> _Work to complete_:
Only those lines in the data below from the line containing "on VectorE, deferred." through the line containing "single PSUM input.", both included, should be restated word for word.

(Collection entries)
————
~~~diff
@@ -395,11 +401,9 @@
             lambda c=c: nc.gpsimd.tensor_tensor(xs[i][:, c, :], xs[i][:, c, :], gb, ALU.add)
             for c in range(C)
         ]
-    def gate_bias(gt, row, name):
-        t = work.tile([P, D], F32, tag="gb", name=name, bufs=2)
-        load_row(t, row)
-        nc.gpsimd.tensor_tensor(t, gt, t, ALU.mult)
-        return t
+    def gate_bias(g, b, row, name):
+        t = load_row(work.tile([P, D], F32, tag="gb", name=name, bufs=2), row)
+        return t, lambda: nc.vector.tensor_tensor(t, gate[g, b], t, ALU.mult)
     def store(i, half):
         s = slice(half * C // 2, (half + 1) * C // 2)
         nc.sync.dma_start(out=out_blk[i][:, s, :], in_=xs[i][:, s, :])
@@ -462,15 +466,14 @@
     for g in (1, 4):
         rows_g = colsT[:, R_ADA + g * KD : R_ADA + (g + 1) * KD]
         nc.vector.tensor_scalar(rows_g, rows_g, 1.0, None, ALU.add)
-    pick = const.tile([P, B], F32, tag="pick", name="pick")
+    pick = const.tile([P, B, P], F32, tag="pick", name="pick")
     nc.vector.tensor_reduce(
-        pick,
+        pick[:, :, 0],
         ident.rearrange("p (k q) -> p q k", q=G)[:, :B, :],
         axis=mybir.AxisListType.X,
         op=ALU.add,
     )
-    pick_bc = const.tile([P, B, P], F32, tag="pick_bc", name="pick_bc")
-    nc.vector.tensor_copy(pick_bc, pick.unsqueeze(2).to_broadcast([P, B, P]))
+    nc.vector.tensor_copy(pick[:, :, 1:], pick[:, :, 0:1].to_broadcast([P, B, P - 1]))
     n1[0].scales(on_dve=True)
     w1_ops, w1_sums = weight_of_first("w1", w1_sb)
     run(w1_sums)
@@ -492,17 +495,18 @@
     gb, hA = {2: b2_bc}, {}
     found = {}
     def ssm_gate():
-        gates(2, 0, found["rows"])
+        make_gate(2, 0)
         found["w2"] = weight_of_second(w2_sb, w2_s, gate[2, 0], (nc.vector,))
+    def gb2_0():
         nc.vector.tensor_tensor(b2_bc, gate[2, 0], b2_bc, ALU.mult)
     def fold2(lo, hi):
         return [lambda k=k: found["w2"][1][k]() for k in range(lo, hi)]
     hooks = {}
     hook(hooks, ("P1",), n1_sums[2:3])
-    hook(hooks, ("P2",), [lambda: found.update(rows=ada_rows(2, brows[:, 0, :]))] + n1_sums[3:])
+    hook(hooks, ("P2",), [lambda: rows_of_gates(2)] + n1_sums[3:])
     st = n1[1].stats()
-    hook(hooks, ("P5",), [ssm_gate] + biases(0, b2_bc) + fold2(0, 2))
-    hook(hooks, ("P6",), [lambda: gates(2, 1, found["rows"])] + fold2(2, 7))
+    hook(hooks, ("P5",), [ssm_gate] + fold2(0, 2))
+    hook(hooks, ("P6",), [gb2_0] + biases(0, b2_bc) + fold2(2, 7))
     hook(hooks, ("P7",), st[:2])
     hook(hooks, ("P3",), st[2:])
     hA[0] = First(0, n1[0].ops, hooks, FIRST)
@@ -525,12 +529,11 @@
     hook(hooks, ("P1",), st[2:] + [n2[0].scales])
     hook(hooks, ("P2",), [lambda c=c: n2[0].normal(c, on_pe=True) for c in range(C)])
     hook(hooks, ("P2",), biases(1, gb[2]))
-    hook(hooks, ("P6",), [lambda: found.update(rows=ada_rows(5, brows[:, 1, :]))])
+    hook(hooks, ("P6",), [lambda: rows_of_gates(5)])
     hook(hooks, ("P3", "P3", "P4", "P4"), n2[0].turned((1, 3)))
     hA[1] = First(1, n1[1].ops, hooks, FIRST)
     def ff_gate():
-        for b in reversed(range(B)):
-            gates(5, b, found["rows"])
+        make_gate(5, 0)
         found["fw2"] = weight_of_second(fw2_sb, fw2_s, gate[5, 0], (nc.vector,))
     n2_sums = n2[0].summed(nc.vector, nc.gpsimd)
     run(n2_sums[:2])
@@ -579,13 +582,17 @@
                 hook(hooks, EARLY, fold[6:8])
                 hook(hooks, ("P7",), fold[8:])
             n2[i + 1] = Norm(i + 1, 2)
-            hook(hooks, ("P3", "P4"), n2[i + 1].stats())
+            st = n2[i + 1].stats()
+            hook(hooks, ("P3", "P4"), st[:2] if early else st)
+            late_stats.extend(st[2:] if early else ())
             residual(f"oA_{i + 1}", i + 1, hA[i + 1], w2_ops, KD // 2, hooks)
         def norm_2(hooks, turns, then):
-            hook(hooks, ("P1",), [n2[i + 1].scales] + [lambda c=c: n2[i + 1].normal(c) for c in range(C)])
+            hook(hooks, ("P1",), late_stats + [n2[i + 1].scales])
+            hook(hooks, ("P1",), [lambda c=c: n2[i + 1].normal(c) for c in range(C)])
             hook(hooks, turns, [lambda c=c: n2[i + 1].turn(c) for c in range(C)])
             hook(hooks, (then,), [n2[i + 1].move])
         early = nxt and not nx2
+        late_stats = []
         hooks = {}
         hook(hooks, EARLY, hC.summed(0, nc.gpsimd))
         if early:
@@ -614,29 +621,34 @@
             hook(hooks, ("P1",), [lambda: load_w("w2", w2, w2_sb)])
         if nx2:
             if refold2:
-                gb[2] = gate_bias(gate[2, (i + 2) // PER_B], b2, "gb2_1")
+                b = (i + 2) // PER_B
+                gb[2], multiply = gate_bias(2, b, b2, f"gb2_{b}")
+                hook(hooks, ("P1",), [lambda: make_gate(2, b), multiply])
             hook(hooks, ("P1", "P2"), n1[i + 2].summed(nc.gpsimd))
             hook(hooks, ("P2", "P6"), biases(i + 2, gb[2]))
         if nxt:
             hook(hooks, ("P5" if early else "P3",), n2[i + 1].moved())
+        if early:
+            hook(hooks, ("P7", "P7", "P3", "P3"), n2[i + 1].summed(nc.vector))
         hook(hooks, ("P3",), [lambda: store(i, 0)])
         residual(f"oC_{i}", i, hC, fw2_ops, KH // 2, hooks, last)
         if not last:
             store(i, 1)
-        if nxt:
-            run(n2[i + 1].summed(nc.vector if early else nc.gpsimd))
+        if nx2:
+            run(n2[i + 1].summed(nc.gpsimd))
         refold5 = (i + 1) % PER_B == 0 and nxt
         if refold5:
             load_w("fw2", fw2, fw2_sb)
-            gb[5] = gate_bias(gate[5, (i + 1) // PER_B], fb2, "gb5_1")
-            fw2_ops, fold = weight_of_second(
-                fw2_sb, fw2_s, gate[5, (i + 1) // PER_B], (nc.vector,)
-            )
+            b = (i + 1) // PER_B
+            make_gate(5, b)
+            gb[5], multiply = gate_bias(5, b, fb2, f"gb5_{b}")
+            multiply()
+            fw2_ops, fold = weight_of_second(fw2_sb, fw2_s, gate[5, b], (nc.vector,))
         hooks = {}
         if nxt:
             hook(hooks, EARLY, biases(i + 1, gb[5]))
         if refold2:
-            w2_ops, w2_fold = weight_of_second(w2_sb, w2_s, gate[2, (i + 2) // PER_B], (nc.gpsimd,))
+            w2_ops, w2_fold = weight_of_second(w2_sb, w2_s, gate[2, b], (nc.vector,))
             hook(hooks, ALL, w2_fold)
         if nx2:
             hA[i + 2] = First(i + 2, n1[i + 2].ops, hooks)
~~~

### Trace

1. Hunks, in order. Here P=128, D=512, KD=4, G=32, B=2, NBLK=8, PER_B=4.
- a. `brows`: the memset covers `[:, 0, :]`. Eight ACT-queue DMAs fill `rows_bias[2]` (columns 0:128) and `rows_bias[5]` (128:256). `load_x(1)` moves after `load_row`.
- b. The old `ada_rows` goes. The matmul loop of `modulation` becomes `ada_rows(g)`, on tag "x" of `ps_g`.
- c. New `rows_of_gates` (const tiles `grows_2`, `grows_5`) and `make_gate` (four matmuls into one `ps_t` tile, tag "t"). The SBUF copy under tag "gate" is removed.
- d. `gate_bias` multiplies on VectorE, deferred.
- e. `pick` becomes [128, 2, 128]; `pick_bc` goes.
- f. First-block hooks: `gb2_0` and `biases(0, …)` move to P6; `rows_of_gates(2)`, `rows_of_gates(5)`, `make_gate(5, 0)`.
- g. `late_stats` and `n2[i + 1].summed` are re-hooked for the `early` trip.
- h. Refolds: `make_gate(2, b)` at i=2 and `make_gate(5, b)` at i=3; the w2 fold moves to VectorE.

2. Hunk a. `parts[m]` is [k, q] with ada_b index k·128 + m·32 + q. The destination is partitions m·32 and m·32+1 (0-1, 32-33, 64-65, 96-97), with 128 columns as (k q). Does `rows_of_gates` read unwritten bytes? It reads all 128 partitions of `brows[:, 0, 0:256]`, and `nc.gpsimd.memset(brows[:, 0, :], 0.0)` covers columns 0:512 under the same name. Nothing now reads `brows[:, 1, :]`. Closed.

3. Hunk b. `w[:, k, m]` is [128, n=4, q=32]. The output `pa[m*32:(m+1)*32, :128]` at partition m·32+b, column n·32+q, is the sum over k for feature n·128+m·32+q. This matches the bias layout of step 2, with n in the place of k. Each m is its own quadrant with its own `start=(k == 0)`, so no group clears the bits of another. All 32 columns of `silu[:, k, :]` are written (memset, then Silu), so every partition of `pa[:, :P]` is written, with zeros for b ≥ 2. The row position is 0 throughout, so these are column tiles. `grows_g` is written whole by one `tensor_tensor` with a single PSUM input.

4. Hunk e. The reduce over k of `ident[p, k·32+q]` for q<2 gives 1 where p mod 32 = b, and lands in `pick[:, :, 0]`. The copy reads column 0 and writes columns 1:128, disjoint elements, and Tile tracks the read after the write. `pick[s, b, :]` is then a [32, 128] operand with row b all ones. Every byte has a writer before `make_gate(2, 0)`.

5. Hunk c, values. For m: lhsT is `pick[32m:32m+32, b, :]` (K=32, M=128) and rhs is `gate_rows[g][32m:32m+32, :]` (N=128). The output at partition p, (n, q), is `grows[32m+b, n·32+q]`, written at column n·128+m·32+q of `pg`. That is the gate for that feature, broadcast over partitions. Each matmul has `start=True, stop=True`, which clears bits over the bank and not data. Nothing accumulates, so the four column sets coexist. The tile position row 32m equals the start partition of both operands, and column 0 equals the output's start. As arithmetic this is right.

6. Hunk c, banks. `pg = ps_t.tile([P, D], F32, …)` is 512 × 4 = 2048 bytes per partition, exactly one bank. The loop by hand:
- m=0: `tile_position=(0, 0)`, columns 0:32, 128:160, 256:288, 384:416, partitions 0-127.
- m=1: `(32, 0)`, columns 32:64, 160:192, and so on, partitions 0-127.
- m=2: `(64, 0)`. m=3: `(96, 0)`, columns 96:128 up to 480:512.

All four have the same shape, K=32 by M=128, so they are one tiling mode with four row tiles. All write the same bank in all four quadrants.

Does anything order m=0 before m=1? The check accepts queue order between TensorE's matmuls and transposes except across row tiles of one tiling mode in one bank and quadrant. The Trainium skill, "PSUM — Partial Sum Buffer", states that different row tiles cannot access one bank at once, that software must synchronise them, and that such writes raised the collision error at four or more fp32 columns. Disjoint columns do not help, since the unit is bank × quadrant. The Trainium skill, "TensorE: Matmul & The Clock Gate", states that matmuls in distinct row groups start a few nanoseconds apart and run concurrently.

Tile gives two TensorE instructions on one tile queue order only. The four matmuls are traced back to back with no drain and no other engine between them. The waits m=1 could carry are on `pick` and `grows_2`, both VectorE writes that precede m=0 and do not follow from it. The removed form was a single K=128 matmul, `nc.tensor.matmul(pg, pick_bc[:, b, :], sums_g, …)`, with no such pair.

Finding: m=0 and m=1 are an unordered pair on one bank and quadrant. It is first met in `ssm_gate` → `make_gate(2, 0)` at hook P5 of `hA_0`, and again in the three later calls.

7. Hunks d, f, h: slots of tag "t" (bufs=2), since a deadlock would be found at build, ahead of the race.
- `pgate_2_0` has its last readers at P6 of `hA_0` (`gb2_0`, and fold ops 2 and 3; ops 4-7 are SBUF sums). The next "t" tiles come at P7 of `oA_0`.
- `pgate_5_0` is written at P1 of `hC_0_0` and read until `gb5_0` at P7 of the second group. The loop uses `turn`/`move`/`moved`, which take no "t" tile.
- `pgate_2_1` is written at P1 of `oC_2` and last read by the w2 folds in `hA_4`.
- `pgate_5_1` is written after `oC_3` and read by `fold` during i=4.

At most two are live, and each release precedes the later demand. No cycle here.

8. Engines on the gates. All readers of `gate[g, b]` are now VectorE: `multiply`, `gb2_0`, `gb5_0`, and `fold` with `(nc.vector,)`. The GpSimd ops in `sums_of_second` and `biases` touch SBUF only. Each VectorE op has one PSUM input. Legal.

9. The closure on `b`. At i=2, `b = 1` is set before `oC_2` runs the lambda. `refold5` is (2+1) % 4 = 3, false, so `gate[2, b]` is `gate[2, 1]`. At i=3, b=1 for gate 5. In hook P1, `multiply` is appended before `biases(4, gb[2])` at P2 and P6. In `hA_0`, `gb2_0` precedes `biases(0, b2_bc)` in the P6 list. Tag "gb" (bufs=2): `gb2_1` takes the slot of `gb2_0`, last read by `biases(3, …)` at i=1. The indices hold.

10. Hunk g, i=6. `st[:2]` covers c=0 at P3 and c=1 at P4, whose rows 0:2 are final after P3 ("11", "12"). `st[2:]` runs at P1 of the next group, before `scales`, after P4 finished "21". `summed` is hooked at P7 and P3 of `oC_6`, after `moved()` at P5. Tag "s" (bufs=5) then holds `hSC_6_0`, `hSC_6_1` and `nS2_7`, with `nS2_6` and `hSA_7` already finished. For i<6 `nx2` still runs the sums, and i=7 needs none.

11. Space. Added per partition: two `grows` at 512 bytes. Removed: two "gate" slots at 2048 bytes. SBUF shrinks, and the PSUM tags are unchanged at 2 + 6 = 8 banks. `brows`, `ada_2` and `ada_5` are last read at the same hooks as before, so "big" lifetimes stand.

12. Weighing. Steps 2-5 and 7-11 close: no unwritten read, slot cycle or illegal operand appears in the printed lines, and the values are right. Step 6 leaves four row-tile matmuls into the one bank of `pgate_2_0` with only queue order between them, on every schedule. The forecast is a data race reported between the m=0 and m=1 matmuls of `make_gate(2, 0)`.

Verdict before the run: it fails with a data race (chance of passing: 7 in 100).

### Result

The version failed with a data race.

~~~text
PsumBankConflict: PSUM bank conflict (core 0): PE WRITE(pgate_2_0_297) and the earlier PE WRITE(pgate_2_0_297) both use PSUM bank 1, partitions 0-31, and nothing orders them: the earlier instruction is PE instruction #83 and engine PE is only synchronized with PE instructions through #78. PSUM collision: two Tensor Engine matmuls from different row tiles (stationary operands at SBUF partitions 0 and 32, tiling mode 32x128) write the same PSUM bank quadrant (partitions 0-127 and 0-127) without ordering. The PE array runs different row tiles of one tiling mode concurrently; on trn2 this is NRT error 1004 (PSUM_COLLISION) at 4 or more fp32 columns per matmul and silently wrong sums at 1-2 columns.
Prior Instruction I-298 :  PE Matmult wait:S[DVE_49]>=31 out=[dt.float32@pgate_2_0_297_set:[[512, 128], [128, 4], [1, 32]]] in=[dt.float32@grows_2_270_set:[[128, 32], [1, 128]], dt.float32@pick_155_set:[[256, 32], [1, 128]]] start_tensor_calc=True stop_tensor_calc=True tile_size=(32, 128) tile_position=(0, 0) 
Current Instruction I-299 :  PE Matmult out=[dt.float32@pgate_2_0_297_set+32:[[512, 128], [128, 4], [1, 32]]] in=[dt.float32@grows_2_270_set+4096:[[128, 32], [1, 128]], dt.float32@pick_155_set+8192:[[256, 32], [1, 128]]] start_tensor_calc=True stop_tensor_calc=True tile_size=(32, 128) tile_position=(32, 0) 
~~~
————
> _Solution for this problem_:
- d. `gate_bias` multiplies on VectorE, deferred.
- e. `pick` becomes [128, 2, 128]; `pick_bc` goes.
- f. First-block hooks: `gb2_0` and `biases(0, …)` move to P6; `rows_of_gates(2)`, `rows_of_gates(5)`, `make_gate(5, 0)`.
- g. `late_stats` and `n2[i + 1].summed` are re-hooked for the `early` trip.
- h. Refolds: `make_gate(2, b)` at i=2 and `make_gate(5, b)` at i=3; the w2 fold moves to VectorE.

2. Hunk a. `parts[m]` is [k, q] with ada_b index k·128 + m·32 + q. The destination is partitions m·32 and m·32+1 (0-1, 32-33, 64-65, 96-97), with 128 columns as (k q). Does `rows_of_gates` read unwritten bytes? It reads all 128 partitions of `brows[:, 0, 0:256]`, and `nc.gpsimd.memset(brows[:, 0, :], 0.0)` covers columns 0:512 under the same name. Nothing now reads `brows[:, 1, :]`. Closed.

3. Hunk b. `w[:, k, m]` is [128, n=4, q=32]. The output `pa[m*32:(m+1)*32, :128]` at partition m·32+b, column n·32+q, is the sum over k for feature n·128+m·32+q. This matches the bias layout of step 2, with n in the place of k. Each m is its own quadrant with its own `start=(k == 0)`, so no group clears the bits of another. All 32 columns of `silu[:, k, :]` are written (memset, then Silu), so every partition of `pa[:, :P]` is written, with zeros for b ≥ 2. The row position is 0 throughout, so these are column tiles. `grows_g` is written whole by one `tensor_tensor` with a single PSUM input.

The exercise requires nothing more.